● **Task description**:
Look for the word "subtract" in the records, and copy each line where it appears.

Record extracts below:

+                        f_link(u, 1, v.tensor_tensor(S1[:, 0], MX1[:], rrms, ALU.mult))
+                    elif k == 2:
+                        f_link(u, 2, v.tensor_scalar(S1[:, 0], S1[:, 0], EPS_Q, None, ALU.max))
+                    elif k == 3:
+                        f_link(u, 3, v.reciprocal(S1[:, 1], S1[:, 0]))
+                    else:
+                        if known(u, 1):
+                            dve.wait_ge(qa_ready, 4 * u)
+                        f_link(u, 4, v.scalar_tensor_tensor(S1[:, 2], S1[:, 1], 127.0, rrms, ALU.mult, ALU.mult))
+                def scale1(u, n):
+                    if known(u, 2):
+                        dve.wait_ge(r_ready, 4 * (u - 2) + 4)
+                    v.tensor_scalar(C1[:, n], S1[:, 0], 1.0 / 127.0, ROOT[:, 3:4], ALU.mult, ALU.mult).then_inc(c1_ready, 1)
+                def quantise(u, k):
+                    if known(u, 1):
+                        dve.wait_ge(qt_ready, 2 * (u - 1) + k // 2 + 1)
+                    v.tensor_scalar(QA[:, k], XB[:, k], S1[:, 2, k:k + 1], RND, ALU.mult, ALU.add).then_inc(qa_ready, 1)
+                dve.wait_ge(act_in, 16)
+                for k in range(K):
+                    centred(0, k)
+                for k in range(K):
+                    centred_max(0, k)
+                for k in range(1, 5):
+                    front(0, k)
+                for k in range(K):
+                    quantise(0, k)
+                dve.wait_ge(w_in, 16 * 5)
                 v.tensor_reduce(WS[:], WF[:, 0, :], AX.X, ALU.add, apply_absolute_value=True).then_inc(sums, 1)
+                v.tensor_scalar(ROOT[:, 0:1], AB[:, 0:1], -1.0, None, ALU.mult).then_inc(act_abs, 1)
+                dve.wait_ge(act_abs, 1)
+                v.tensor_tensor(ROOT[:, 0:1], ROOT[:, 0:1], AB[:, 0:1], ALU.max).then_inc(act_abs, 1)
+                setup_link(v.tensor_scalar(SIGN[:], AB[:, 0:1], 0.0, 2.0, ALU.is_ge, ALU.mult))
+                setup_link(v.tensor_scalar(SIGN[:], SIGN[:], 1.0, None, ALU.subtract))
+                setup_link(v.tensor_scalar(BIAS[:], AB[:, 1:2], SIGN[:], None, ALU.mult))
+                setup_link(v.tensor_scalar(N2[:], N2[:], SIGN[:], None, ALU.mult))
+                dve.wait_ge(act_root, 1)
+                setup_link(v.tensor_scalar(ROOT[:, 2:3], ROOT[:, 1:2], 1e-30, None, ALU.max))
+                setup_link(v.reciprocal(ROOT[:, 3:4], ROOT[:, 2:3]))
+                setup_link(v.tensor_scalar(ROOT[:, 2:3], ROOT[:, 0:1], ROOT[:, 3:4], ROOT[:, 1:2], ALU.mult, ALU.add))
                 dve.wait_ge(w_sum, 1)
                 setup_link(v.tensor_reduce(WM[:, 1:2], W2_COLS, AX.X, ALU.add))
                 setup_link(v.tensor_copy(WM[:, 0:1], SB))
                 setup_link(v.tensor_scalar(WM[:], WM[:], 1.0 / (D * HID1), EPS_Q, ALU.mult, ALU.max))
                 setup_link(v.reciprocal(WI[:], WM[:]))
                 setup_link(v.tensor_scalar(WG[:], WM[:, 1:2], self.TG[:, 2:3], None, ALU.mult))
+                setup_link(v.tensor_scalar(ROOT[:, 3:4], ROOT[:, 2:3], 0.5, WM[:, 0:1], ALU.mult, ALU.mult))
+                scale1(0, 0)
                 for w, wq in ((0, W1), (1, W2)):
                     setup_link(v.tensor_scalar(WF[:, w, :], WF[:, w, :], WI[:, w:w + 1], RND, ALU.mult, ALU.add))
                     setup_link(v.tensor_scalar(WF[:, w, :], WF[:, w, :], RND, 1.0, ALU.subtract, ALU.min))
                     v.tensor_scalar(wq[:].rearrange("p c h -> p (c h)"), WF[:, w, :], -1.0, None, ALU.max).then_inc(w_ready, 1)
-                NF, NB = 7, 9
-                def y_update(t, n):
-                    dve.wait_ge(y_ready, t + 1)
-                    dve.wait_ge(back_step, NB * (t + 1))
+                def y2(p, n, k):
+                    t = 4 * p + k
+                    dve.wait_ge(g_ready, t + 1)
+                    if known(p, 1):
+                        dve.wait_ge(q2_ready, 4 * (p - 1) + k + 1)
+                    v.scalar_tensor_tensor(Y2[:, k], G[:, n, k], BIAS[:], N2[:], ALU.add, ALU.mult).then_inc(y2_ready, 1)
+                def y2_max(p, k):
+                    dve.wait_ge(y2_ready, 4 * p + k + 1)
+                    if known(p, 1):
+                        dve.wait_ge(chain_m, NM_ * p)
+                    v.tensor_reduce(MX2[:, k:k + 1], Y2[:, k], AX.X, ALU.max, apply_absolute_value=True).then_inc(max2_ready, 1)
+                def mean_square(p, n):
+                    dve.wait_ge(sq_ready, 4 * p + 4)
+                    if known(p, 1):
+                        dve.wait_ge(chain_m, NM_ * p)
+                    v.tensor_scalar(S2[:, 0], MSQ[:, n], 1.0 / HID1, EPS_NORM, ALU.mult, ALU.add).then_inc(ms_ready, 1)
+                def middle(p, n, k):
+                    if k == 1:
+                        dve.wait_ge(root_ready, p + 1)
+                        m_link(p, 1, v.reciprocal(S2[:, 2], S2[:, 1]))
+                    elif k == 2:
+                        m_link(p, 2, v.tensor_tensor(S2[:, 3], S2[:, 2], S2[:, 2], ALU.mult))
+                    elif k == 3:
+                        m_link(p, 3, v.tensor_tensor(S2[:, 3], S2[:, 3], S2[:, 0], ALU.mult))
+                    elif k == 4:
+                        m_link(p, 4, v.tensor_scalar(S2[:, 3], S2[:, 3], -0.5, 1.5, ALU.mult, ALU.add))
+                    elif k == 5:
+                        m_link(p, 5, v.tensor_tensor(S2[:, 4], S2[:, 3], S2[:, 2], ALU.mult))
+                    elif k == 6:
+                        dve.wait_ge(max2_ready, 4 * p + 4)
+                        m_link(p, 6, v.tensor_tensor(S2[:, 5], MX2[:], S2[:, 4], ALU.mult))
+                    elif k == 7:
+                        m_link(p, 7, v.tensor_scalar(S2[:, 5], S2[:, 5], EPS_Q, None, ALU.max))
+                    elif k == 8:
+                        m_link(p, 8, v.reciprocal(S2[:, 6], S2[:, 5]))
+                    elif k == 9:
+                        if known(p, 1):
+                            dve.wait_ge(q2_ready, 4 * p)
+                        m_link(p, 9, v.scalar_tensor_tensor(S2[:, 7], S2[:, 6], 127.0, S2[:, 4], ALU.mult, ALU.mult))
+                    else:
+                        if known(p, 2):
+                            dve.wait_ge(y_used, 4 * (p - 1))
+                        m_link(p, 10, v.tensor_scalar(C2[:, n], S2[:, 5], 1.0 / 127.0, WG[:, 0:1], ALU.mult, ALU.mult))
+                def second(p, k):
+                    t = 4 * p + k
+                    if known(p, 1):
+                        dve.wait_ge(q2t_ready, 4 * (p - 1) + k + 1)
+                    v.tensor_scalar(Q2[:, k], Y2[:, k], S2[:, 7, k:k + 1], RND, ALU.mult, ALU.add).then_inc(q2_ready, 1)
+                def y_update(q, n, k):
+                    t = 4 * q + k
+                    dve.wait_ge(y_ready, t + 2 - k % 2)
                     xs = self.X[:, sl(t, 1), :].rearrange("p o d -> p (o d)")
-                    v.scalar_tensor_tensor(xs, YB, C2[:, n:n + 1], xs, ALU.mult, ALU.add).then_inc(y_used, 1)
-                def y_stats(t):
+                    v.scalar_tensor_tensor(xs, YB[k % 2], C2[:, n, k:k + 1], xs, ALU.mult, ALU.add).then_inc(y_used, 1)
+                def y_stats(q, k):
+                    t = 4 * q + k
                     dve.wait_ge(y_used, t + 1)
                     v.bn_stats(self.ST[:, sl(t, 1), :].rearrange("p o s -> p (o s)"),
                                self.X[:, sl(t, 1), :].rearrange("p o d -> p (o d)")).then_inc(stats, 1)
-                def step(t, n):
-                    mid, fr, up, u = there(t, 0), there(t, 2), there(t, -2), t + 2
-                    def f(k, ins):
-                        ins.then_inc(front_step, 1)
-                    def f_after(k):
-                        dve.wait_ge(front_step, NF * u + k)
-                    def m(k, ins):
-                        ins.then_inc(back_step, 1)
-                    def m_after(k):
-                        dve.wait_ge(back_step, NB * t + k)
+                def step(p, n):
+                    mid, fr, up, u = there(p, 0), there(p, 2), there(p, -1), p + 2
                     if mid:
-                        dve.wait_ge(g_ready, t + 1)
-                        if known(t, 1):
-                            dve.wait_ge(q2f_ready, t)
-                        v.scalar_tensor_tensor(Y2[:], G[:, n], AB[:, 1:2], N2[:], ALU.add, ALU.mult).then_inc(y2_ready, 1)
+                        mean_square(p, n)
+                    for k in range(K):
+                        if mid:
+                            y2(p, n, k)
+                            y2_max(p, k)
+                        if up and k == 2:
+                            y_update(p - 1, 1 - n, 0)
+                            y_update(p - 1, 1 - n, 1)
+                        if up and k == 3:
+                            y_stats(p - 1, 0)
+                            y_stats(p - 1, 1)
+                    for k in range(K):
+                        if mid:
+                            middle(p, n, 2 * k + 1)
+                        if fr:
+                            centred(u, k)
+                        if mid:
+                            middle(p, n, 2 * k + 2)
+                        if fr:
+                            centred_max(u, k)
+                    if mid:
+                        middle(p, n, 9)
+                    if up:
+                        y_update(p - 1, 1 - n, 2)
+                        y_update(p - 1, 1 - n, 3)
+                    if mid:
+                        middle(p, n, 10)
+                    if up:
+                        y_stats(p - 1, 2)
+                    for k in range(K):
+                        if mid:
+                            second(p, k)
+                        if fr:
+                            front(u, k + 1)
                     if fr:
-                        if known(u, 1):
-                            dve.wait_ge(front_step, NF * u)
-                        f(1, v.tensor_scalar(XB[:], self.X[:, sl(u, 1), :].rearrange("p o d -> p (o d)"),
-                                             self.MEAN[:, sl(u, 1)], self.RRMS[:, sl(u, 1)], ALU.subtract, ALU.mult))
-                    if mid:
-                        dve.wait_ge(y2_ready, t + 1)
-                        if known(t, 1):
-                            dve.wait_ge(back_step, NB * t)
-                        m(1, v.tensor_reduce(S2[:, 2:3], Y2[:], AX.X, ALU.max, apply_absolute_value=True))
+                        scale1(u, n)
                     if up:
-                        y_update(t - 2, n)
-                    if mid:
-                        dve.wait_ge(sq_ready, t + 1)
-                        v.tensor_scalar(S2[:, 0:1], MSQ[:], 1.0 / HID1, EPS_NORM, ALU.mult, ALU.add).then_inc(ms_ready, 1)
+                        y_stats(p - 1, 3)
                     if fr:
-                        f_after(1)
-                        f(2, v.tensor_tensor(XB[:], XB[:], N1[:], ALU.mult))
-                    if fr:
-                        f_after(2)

End of Record extracts.

● **The completed task**:
+                setup_link(v.tensor_scalar(SIGN[:], SIGN[:], 1.0, None, ALU.subtract))
                     setup_link(v.tensor_scalar(WF[:, w, :], WF[:, w, :], RND, 1.0, ALU.subtract, ALU.min))
-                                             self.MEAN[:, sl(u, 1)], self.RRMS[:, sl(u, 1)], ALU.subtract, ALU.mult))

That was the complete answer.